Port Orange/South Daytona Chamber of Commerce
Port Orange is a city in Volusia County, Florida. The city’s estimated population was 57,203 in 2013. The city is part of the Deltona-Daytona Beach-Ormond Beach, Florida Metropolitan Statistical Area; the metropolitan area’s population in 2010 was 590,289. Port Orange is a principal city in the Fun Coast region of the state of Florida. Port Orange has an area of 28.69 mi².
Port Orange is host to many annual festivals including the Port Orange Family Days, and lots of farmers and flea markets. Firework celebrations are regularly held at the Port Orange City Center, for the 4th of July, and New Years, etc
Port Orange was one of the first schools ever built in this area, the Port Orange Elementary School (it is today a 5 star school. And, is one of only two in the area that accommodate both gifted and special needs students.) In 1879 the first school building was located on Halifax Drive where the Port Orange Civic Center is now located. In 1889 it was moved to the corner of Dunlawton Avenue and Orange Avenue, and was only a one room building. In 1925 a new brick building was built on the same site at 402 Dunlawton Ave, and the original one room building moved back. many additions have been built since then, but the original 1889 building still stands. Making this school a historic landmark for Port Orange.

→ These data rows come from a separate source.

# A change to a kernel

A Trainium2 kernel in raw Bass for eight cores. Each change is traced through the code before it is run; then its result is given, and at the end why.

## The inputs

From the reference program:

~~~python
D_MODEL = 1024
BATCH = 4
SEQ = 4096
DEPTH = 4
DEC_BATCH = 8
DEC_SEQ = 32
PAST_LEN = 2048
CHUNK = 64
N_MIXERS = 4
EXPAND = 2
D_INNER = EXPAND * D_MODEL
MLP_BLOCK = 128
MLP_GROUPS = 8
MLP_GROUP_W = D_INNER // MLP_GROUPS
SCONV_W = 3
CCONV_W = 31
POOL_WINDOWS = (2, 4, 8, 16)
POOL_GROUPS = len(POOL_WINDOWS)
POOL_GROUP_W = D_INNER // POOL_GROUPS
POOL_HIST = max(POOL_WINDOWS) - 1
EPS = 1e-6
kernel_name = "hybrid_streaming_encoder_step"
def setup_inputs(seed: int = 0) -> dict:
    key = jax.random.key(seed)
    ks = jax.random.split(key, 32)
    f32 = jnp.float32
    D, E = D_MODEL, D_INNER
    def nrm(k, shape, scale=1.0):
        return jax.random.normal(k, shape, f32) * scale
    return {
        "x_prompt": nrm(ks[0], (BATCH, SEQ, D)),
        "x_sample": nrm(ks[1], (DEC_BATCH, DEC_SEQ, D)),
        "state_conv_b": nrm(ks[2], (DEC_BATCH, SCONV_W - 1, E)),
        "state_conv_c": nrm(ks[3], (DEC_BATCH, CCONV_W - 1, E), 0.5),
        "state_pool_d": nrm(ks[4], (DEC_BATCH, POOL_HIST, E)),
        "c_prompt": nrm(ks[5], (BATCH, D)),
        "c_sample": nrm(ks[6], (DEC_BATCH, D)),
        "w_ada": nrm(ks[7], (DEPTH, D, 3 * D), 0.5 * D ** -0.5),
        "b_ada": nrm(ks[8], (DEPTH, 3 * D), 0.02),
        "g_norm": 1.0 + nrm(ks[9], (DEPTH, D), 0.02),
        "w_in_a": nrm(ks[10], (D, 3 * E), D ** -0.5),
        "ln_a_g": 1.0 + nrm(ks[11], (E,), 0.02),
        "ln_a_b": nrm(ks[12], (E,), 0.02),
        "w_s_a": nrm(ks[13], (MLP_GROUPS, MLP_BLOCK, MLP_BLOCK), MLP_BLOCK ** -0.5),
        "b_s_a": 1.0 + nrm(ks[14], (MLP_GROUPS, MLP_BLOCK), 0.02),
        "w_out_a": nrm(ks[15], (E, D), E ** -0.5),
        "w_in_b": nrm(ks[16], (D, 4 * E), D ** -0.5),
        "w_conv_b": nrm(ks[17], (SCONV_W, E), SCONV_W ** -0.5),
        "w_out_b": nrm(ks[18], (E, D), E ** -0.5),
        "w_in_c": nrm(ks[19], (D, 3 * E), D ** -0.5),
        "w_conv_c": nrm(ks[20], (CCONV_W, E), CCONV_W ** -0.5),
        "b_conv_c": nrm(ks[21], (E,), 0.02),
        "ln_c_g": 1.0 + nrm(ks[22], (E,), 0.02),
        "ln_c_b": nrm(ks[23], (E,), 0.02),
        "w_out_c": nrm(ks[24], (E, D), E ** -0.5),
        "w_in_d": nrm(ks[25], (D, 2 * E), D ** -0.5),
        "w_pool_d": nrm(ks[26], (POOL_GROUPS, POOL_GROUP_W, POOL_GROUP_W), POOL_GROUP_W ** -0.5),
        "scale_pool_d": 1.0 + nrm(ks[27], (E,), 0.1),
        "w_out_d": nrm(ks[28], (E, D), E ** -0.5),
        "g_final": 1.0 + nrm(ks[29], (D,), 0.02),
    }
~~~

Annually the city holds a holiday parade down Dunlawton Ave, the school is the perfect front row view of the parade, and students and family are given free snacks and refreshments while they enjoy it. Port Orange Elementary is a 5 star school. And, is one of only two in the area that accommodate both gifted and special needs students.
The Timucuan and Seminole Indians, along with Dr. Andrew Turnbull’s New Smyrna Colony in 1768 created the start of Port Oranges rich history. Florida had something called a plantation period, and during this era explorers from everywhere came to try and tame our wild environment. One such attempt to calm this area into a true financial resource of producing land came from a gentleman named Patrick Dean who was granted 995 acres in 1804 from the Spanish Crown. Later it was coined the Dunlawton Plantation.
The Dunlawton Sugar Mill on Old Sugar Mill Road which is still here today was destroyed twice by Seminole Indians during the Second Seminole Indian War in1836.
The second major era for Port Orange occurred after the Civil War. When a Dr. John Milton Hawks, abolitionist and United States Army Surgeon, along with some other Union Army officers formed what was known as the Florida Land and Lumber Company they brought 500 freed slaves to public lands along the Halifax River, in the year 1866 Dr. Hawks transferred the settlement he was recognized with naming Orange Port in February 1867 from the Mosquito Inlet (Ponce Inlet) to where the community lies today. In spring of 1867, not only did the settlement’s name change to Port Orange because another town in the United States used it already, but the good luck of the settlement had changed too. By 1869 there were only 9 families left and the prayers of those freed slaves for a new life seem to go unheard because of the bad planning and lack of productive harvests. What is left today from the settlement’s African-American roots is only 1 small community church named Mount Moriah Baptist Church on Orange Ave .
Today our locals plan much better for their ” crops” so to speak and our local economy is thriving. New businesses come to our city to enjoy the beautiful weather the low crime rate the family orientated city and the community spirit that Port Orange is best known for.